Commonly used functions in the Pandas library and how to use them
This article lists important functions in the Pandas library for Python and provides guidance on how to use them. Pandas is a powerful tool for data manipulation and analysis in Python.
Pandas is a powerful Python library used for data manipulation and analysis. It provides a lot of useful functions to handle data, from creating, querying to processing and transforming data. In this article, we will list the available functions in Pandas and how to use them.
1. pd.read_csv()
Read data from a CSV file into a DataFrame.
import pandas as pd
df = pd.read_csv('data.csv')
print(df.head())
2. pd.DataFrame()
Create a DataFrame from data.
data = {'Name': ['Alice', 'Bob', 'Charlie'], 'Age': [25, 30, 35]}
df = pd.DataFrame(data)
print(df)
3. df.head()
View the first 5 rows of the DataFrame.
print(df.head())
4. df.tail()
View the last 5 rows of the DataFrame.
print(df.tail())
5. df.info()
View general information about the DataFrame.
print(df.info())
6. df.describe()
Summary statistics of the DataFrame.
print(df.describe())
7. df.shape
Return the number of rows and columns of the DataFrame.
print(df.shape)
8. df.columns
Get the list of column names.
print(df.columns)
9. df.dtypes
Return the data type of each column.
print(df.dtypes)
10. df['column_name']
Access a column of the DataFrame.
print(df['Name'])
11. df.loc[]
Access rows by label (label-based).
print(df.loc[0])
12. df.iloc[]
Access rows by index (index-based).
print(df.iloc[0])
13. df.drop()
Drop rows or columns from the DataFrame.
df = df.drop('Age', axis=1)
print(df)
14. df.isnull()
Check for missing values in the DataFrame.
print(df.isnull())
15. df.fillna()
Fill missing values in the DataFrame.
df = df.fillna(0)
print(df)
16. df.sort_values()
Sort data by one or more columns.
df = df.sort_values('Age')
print(df)
17. df.groupby()
Group data by one or more columns.
grouped = df.groupby('Age')
print(grouped.mean())
18. df.merge()
Merge two DataFrames based on one or more keys.
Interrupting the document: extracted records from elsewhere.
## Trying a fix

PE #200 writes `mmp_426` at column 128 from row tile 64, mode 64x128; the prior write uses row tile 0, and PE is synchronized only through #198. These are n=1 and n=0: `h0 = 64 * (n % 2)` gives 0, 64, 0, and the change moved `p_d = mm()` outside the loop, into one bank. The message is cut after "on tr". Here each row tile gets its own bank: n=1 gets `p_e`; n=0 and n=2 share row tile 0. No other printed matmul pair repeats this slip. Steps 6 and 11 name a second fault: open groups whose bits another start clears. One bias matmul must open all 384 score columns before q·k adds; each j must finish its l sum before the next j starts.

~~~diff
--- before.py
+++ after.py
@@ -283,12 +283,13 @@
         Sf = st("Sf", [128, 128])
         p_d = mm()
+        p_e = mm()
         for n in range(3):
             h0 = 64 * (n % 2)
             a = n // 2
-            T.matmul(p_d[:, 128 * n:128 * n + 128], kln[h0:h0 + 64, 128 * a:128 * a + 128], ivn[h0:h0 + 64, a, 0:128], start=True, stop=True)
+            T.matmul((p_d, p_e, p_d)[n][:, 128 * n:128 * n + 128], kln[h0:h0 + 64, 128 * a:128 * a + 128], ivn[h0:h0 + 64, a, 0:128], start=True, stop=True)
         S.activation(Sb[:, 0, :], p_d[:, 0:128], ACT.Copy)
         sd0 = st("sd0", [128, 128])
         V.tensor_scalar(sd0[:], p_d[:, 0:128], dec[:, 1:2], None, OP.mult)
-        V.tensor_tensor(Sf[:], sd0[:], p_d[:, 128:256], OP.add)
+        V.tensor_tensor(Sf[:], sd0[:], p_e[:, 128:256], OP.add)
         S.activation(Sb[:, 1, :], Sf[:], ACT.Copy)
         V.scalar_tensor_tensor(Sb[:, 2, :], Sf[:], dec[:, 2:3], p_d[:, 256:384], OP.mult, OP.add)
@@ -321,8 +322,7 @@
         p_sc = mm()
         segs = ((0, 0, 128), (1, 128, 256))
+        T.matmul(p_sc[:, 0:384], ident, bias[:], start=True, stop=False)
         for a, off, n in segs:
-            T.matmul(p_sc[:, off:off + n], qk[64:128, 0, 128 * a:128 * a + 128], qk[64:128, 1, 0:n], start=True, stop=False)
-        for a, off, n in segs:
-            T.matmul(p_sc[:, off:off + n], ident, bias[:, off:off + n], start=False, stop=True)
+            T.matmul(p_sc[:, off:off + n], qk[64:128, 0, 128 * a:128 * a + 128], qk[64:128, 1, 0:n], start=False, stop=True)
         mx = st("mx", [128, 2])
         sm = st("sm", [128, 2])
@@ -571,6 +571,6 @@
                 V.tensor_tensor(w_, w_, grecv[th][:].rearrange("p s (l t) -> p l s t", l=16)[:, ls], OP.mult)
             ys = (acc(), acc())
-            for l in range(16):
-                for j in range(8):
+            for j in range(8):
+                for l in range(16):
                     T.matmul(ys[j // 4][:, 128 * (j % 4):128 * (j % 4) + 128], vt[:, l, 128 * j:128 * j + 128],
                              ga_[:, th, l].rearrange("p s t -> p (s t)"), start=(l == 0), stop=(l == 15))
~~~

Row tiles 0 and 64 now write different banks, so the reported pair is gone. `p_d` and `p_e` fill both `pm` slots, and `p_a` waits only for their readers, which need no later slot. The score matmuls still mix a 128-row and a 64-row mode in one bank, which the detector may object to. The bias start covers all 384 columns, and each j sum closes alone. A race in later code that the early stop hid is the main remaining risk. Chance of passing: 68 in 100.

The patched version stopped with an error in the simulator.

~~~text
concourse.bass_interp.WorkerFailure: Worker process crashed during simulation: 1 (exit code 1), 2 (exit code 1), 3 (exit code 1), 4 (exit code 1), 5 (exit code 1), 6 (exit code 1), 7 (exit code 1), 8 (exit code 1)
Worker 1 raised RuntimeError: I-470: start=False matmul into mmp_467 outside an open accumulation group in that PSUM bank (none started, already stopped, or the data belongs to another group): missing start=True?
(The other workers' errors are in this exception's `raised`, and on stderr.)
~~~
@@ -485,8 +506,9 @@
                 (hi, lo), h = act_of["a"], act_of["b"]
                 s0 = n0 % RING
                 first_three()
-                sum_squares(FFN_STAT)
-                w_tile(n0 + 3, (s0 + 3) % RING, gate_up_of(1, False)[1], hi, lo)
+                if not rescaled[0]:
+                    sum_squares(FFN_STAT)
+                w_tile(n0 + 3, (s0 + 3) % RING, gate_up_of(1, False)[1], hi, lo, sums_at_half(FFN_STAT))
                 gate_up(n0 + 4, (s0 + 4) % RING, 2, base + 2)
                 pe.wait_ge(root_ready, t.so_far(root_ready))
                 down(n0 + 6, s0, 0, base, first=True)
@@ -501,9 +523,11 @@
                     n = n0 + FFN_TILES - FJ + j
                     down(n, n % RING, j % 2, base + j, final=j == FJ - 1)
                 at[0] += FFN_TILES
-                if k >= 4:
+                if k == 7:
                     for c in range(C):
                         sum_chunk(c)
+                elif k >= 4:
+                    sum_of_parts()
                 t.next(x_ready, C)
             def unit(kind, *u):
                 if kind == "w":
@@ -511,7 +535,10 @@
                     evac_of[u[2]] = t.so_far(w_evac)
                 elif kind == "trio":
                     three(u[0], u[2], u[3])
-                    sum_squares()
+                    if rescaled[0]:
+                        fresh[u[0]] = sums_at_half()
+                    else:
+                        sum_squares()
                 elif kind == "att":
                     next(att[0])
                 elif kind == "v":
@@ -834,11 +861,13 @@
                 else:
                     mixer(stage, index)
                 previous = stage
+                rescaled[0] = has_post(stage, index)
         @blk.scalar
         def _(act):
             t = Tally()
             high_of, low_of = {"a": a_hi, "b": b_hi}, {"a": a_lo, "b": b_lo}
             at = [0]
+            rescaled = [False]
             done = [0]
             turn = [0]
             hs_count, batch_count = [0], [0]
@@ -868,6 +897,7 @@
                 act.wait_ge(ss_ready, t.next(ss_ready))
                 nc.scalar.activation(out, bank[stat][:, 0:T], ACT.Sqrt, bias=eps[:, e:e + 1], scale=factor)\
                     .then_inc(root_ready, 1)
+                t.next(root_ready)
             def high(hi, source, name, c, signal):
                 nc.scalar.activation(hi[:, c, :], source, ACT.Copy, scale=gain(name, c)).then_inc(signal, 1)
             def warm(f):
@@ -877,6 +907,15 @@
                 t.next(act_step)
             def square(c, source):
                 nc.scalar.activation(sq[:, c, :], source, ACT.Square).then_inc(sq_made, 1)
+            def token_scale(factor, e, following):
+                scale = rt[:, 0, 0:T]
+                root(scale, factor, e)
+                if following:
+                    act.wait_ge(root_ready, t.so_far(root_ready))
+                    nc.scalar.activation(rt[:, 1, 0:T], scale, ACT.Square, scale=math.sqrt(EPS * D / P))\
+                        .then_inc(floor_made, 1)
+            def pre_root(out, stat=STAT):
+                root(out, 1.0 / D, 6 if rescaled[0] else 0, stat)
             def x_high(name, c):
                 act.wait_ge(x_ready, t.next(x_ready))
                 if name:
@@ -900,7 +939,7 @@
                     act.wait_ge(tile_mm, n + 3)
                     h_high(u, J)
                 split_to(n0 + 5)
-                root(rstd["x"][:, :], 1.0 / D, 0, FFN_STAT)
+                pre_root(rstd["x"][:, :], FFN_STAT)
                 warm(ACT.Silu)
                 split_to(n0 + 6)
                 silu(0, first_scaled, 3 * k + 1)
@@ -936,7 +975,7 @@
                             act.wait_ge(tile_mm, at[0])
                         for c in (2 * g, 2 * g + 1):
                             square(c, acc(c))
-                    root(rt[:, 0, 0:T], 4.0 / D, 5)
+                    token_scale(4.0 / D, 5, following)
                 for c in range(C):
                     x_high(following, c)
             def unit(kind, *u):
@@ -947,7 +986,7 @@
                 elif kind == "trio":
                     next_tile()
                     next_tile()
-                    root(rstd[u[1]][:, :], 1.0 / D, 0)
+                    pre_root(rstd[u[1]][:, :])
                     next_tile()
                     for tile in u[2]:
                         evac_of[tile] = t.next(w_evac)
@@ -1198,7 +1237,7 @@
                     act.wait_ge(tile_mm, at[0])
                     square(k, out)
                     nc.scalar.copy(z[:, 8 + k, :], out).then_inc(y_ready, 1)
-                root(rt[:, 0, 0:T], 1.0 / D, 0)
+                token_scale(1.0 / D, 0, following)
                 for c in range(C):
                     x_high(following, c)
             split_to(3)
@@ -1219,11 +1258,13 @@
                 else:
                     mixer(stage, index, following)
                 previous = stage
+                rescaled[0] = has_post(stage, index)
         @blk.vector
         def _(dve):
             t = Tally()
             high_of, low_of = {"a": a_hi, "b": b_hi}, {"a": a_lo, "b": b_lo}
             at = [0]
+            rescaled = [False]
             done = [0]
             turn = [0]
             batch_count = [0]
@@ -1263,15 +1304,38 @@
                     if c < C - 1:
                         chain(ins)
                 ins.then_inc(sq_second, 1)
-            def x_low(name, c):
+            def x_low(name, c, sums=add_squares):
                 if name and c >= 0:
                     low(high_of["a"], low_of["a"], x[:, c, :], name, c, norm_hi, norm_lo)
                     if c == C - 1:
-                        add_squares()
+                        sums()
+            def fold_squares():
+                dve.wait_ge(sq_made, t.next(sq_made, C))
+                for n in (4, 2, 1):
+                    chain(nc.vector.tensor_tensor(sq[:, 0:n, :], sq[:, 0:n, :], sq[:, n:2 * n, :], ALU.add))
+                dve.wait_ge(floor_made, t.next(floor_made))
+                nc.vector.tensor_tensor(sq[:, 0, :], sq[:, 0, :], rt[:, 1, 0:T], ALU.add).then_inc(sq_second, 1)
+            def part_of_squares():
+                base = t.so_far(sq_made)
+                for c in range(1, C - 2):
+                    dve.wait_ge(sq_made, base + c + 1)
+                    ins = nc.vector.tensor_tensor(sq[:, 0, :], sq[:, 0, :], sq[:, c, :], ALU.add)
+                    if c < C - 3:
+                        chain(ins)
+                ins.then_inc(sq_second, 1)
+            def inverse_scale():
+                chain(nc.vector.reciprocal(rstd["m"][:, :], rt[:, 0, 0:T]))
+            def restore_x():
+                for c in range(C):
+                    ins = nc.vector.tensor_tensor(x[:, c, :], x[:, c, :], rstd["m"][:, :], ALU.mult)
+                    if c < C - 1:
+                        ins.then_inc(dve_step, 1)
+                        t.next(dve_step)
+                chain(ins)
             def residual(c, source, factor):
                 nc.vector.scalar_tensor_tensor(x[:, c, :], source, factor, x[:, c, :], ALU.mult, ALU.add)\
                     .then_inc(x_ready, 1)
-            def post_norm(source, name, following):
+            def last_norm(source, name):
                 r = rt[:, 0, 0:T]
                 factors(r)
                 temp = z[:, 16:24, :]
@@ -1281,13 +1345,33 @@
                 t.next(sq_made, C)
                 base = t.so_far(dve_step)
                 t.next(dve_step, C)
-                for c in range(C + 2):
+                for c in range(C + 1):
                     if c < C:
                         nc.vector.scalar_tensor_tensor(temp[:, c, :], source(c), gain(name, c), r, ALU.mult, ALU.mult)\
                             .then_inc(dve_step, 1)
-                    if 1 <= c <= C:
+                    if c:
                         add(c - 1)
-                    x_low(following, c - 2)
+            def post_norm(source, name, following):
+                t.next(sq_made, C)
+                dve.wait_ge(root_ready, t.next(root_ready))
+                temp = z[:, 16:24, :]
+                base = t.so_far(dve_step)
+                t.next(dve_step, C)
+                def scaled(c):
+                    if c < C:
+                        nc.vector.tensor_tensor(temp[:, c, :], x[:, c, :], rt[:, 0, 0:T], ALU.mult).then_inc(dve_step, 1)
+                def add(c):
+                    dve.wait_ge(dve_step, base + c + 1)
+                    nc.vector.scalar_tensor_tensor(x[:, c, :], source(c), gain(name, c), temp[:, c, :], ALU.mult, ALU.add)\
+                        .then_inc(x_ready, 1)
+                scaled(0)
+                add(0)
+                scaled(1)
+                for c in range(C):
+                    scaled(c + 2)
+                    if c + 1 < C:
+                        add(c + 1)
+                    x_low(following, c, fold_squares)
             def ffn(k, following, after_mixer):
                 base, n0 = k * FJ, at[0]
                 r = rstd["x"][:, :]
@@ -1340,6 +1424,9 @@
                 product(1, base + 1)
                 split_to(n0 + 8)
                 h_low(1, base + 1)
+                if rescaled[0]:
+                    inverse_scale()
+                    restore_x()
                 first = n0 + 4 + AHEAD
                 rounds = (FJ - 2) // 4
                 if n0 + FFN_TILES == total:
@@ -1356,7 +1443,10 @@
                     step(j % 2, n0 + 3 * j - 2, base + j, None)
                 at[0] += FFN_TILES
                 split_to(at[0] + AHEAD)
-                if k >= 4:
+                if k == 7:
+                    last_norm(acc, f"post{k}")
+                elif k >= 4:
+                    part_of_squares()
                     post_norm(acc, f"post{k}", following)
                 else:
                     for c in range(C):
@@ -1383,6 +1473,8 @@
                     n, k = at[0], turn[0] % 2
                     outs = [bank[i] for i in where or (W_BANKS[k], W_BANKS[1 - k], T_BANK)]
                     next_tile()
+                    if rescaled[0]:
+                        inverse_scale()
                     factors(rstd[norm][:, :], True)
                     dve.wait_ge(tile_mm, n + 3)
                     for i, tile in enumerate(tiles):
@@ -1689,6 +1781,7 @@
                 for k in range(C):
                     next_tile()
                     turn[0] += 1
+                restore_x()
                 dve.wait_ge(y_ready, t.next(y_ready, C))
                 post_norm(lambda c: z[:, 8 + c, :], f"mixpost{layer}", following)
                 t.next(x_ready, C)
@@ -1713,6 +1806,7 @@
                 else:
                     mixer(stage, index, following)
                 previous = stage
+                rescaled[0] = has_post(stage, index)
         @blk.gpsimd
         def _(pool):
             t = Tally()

df1 = pd.DataFrame({'ID': [1, 2], 'Name': ['Alice', 'Bob']})
df2 = pd.DataFrame({'ID': [1, 2], 'Age': [25, 30]})
merged = df1.merge(df2, on='ID')
print(merged)
19. df.apply()
Apply a function to each row or column.
df['Age_plus_one'] = df['Age'].apply(lambda x: x + 1)
print(df)
20. df.to_csv()
Save DataFrame to a CSV file.
df.to_csv('output.csv', index=False)
System requirements:
- Python 3.6 or higher.
- Pandas library (install via pip).
How to install the library:
To install the Pandas library, simply use pip:
pip install pandas
Tips:
- When working with large datasets, you can use
df.memory_usage()
to see how much memory the DataFrame is consuming. - It’s a good practice to check your data carefully before applying operations to avoid errors from invalid or missing data.